Down Under, the benchmark ASX 200 declined 0.34 percent in the morning, with most sectors seeing losses. The energy sector fell 0.65 percent and materials slipped 0.72 percent.

The heavily weighted financial subindex shed its earlier gains despite shares of Australia’s so-called Big Four banks mostly rising: ANZ shares were up 0.3 percent, Commonwealth Bank added 0.47 percent, Westpac was up 0.11 percent. National Australia Bank, on the other hand, slipped 0.44 percent.

South Korea’s Kospi, meanwhile, fell 0.1 percent in early trade.

Chinese markets, which open at 9:30 a.m. HK/SIN, will be looking to recoup some of their losses after another rough trading session on Monday. It’s been a tough October for mainland shares: The Shanghai index has fallen by almost 9.9 percent while Shenzhen has dropped more than 12.2 percent.

The U.S. dollar index, which tracks the greenback against a basket of its peers, was at 96.660 in the morning after seeing lows around the 96.3 handle in the previous session.

The Japanese yen was at 112.37 against the greenback after weakening from levels around 111.8 yesterday. The Australian dollar was at $0.7062 following a slide from above the $0.709 handle in the last session.

Overnight on Wall Street, stocks closed lower after giving up sharp gains from earlier in the trading day. The Dow Jones Industrial Average fell 245.39 points to 24,442.92, after a brief dip into correction territory during the session. The S&P 500 slipped 0.7 percent to 2,641.25 by the closing bell — the index is now down 10.2 percent from its high reached at the end of September. The Nasdaq Composite declined 1.6 percent to close at 7,050.29.

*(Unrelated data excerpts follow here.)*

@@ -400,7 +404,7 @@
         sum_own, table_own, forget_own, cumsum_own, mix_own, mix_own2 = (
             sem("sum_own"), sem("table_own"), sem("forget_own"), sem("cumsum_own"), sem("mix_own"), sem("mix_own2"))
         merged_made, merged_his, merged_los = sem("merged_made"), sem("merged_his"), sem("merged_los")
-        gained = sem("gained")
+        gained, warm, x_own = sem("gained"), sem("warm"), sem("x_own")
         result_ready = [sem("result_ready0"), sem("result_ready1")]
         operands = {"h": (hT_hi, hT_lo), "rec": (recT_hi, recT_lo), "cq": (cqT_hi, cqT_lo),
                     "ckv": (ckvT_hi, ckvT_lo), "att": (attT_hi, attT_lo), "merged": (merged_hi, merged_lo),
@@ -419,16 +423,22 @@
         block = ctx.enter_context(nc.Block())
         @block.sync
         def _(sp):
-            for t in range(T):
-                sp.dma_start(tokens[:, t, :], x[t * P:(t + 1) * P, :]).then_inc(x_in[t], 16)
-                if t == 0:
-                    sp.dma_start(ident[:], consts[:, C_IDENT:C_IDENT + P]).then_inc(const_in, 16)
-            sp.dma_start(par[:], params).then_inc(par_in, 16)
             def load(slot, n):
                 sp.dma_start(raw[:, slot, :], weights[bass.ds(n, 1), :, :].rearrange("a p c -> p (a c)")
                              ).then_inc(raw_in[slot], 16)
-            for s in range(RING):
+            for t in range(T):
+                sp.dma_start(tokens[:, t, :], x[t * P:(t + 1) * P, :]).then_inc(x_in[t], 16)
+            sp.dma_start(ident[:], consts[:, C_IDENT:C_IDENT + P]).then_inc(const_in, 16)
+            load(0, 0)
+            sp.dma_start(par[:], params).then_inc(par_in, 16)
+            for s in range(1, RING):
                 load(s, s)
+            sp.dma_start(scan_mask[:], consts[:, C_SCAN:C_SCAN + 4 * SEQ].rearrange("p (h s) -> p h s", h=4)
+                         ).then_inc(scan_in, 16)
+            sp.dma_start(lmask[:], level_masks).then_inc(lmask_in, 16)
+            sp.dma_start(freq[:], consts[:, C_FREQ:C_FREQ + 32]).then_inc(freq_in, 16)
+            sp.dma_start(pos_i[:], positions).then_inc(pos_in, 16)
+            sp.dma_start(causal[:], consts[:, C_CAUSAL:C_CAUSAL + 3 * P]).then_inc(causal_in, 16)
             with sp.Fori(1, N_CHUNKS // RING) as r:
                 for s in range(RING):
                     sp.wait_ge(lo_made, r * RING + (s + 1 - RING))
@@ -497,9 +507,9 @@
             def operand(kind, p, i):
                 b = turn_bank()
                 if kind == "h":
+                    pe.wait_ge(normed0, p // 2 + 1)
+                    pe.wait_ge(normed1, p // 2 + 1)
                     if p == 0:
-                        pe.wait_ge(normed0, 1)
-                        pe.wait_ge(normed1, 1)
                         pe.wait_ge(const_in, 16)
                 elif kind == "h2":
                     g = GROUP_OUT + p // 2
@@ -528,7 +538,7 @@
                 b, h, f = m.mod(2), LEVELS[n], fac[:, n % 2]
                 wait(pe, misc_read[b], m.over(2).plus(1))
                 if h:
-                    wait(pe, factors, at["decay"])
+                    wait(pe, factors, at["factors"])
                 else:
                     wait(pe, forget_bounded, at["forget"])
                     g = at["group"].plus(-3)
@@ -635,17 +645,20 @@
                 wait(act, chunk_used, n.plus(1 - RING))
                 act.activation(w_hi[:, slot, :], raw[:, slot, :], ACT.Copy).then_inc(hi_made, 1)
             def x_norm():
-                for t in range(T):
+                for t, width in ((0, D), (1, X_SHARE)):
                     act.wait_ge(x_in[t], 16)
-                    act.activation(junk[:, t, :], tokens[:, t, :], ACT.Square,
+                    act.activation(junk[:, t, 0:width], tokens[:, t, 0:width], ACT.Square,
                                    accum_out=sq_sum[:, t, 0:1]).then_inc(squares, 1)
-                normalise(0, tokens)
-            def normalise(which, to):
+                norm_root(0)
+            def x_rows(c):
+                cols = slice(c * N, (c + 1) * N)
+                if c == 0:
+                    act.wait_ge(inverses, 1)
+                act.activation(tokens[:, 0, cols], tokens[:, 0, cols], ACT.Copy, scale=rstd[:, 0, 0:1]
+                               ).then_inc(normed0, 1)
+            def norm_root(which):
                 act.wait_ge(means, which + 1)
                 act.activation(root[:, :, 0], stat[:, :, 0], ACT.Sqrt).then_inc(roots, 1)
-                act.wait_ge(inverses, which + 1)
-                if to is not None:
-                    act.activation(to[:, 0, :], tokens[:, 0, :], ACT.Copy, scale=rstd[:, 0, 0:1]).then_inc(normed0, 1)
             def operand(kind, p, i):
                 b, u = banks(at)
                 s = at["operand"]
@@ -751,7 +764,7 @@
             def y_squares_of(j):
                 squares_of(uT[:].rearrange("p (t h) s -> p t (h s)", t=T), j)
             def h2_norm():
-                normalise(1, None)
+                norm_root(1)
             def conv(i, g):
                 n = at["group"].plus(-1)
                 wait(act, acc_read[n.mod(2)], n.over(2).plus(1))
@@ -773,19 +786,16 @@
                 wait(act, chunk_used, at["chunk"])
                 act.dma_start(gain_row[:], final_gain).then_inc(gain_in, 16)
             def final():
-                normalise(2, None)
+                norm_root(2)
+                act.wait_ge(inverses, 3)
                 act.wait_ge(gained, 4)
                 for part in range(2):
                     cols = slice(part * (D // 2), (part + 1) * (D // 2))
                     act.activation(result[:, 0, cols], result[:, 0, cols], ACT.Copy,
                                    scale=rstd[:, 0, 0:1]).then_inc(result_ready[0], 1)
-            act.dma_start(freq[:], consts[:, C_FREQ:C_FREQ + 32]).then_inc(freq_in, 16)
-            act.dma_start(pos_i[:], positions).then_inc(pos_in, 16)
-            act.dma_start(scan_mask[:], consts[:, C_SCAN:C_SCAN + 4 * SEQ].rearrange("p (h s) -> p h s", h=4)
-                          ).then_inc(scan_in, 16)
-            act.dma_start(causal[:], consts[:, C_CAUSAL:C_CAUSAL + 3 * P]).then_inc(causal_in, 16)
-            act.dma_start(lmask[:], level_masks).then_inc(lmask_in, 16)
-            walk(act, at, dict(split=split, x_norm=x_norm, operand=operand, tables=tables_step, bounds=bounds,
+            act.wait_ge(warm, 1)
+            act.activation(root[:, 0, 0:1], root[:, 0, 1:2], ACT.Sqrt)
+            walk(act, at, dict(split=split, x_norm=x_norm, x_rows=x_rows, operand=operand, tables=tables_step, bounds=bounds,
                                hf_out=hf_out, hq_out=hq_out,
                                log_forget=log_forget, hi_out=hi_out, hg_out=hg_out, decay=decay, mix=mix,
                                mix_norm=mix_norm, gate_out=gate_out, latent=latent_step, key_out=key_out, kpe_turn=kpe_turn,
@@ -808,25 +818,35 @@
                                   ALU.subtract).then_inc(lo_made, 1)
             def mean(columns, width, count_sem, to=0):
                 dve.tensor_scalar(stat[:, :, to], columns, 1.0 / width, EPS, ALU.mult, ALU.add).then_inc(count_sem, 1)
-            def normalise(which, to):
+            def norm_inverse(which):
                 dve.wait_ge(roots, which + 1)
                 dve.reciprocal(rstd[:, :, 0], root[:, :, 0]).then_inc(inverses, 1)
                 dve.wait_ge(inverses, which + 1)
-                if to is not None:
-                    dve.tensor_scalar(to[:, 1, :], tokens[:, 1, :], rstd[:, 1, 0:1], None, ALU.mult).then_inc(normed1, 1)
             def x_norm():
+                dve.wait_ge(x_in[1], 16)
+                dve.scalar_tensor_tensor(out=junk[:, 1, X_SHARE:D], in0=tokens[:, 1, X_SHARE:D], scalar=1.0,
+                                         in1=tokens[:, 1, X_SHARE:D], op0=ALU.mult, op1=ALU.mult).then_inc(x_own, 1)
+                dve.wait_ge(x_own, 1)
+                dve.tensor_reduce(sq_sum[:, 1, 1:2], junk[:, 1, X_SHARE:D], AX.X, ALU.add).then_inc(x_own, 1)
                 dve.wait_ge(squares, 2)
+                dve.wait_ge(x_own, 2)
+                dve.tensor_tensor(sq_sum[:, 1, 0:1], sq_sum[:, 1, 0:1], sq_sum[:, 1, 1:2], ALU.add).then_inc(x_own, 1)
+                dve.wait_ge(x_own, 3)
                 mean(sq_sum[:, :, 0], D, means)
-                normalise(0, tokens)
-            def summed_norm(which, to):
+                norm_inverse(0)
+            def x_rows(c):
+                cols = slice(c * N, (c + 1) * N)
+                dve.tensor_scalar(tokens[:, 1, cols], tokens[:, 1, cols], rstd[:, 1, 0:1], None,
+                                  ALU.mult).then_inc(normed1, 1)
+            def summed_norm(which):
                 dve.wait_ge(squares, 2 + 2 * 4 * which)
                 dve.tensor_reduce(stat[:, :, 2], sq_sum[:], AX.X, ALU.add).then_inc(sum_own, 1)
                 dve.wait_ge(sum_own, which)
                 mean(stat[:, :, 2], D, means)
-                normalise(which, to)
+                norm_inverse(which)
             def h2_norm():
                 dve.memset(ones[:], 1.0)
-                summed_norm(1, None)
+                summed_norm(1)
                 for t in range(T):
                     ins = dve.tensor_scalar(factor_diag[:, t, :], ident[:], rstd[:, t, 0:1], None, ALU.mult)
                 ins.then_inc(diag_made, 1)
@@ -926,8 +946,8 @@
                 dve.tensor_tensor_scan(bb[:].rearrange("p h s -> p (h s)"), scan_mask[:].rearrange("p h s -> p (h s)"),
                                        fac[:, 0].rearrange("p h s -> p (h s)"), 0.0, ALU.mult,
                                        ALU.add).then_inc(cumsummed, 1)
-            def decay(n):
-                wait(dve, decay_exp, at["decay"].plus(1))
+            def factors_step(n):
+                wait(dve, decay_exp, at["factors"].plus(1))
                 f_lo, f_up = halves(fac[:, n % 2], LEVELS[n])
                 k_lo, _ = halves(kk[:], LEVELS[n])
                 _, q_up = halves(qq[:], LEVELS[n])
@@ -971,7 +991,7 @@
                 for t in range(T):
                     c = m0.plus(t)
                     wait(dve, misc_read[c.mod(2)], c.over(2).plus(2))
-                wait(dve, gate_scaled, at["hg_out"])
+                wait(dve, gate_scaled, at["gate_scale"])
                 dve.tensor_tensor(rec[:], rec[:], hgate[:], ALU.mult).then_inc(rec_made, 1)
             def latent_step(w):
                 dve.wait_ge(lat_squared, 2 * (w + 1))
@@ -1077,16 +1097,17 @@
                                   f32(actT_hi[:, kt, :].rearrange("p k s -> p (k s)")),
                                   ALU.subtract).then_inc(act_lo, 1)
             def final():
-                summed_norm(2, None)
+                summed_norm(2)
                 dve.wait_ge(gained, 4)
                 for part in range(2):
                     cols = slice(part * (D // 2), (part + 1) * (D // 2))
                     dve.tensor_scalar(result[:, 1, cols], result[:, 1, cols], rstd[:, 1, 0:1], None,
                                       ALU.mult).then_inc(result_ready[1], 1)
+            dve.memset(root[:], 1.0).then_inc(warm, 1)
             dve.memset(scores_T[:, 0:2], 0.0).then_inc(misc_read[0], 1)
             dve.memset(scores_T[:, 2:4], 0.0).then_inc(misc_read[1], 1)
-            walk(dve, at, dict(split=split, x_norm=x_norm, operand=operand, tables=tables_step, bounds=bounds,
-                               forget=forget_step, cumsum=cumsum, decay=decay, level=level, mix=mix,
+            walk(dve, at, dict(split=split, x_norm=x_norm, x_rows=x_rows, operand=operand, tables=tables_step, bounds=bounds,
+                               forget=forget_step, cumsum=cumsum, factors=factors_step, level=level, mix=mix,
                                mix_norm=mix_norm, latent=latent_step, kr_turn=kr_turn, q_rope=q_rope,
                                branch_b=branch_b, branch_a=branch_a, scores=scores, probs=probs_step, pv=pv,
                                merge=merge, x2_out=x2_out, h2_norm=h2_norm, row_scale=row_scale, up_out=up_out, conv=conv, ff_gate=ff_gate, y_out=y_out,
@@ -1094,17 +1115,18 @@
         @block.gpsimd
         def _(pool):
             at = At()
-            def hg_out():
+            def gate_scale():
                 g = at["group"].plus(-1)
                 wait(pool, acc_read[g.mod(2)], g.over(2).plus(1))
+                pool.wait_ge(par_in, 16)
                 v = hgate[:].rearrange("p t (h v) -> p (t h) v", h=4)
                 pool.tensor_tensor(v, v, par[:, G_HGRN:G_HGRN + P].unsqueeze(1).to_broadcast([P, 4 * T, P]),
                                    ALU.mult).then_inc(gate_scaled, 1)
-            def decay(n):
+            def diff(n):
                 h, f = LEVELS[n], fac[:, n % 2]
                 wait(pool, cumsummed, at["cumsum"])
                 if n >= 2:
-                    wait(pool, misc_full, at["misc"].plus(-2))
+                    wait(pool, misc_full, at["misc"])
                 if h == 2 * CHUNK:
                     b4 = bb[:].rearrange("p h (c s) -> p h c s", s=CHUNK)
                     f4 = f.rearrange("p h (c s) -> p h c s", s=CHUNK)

The moves followed a Bloomberg News report that said the United States is preparing new tariffs against all remaining Chinese imports if trade talks between Presidents Donald Trump and Xi Jinping fail to reconcile the ongoing trade dispute.

Both countries have already implemented levies on billions of dollars worth of each other’s goods.

— CNBC’s Fred Imbert and Thomas Franck contributed to this report.

Free America Network Articles

Leave a Reply

Next Post

How Will Mid-Term Elections Impact Municipal Bonds?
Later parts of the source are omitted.